De Stichting Alkmaarse Synagoge
diende een verzoek in om financiele steun bij de pogingen om de
synagoge aan de Hofstraat terug te kopen. Aanvankelijk werd dat verzoek
afgewezen. Maar zaterdagavond kon het bestuur van de stichting de
donateurs op een bijeenkomst in de synagoge verheugd mededelen dat het
bij de stichting Maror ingediend bezwaarschrift effect had gehad.
Met de 150.000 euro van Maror is nu ongeveer 200.000 euro binnen. Het
gebouw aan de Hofstraat is getaxeerd op 450.000 euro. “We zijn er dus
nog niet, maar er is wel voldoende geld om eventueel een hypotheek af
te sluiten”, zegt secretaris A. Troostwijk. Begin februari is hierover
een overleg met financieel adviseur professor A. Heertje.

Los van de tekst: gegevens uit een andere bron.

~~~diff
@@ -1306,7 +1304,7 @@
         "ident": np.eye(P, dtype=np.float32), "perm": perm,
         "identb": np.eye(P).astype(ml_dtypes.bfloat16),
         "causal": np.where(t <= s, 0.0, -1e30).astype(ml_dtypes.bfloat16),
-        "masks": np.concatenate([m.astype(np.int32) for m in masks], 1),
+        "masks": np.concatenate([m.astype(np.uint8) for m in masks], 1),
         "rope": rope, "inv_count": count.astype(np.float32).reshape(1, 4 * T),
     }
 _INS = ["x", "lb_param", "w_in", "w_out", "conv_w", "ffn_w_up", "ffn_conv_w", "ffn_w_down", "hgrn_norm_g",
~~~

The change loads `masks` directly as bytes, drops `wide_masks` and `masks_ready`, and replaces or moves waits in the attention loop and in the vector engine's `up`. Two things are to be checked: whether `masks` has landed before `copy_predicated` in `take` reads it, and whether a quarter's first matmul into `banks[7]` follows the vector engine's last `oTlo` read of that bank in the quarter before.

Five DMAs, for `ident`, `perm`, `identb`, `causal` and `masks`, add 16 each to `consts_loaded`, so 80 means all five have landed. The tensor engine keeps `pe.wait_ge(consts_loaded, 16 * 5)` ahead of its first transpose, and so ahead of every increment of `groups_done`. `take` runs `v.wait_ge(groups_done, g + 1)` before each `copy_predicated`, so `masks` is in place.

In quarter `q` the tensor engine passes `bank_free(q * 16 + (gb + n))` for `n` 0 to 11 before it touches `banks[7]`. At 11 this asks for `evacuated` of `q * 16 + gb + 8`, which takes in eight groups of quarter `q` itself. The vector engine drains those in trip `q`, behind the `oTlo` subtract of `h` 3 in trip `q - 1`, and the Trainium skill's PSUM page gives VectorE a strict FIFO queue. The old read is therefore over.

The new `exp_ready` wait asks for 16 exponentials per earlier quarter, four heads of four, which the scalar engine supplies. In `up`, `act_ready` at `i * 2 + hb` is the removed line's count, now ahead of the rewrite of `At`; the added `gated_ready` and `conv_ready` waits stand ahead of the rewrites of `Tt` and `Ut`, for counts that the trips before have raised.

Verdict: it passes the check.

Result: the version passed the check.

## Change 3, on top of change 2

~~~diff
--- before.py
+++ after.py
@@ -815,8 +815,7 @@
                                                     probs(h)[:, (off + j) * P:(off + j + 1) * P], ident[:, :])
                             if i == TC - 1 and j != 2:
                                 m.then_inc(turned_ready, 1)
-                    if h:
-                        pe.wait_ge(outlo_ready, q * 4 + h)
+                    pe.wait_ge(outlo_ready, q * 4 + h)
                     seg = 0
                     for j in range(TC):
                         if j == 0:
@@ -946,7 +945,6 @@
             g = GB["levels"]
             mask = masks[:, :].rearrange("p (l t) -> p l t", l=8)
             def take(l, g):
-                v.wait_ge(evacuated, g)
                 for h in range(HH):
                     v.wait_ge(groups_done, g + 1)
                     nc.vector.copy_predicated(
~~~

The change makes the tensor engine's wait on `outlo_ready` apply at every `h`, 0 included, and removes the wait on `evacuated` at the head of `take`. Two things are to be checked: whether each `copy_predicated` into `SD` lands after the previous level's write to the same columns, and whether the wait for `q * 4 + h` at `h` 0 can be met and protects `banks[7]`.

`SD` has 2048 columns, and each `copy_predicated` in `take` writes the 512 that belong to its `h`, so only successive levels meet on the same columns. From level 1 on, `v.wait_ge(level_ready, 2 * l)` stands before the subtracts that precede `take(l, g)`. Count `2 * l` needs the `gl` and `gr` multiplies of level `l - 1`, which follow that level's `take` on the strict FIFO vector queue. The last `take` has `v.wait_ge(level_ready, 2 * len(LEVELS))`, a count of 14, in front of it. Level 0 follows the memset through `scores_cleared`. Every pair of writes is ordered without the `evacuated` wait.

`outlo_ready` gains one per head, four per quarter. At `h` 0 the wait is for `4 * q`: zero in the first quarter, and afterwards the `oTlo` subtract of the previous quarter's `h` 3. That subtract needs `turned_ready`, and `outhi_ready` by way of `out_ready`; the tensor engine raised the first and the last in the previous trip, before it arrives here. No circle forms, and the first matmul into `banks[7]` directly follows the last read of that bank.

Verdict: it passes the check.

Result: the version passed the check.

De Alkmaarse joden moesten de synagoge in 1942 op last van de bezetter
verlaten. In 1952 werd het gebouw verkocht aan de Baptistengemeente.
Die heeft het nog steeds in gebruik. De Baptisten zijn bereid de synagoge aan de joodse gemeenschap terug te
verkopen, mits voor de eigen diensten een geschikt gebouw gevonden
wordt. Noord-Holland boven het Noordzeekanaal telt een kleine 200
joodse gezinnen.
De gemeente Alkmaar heeft onlangs herhaald dat het zijn eigen bestand
aan gemeentelijke, leegstaande gebouwen zal doorlopen om te bezien of
er een geschikt gebouw voor de Baptisten bij is. Het feit dat de joodse
gemeenschap met de Maror-subsidie financieel daadkrachtiger is en geld
op tafel zal kunnen leggen voor de aankoop van het gebouw in de
Hofstraat, maakt het de Baptistengemeente gemakkelijker zelf ook naar
een ander kerkgebouw uit te kijken.
De stichting Maror
is een aantal jaren geleden door de Nederlandse regering in het leven
geroepen om joodse tegoeden te verdelen. Veel joodse tegoeden die in
beheer waren bij banken en verzekeringsmaatschappijen konden niet
worden uitgekeerd omdat de rechthebbenden en hun erfgenamen waren
omgekomen in de Tweede Wereldoorlog. Uiteindelijk kwam de regering met
de banken en de effectenbeurs overeen dat een bedrag van 525 miljoen
moest worden verdeeld over de joodse gemeenschap. De stichting Maror
kreeg die taak toegewezen. De uitkeringen aan individuele personen zijn
inmiddels afgerond, maar collectieve joodse doelen kunnen periodiek nog
altijd een subsidie-aanvraag indienen.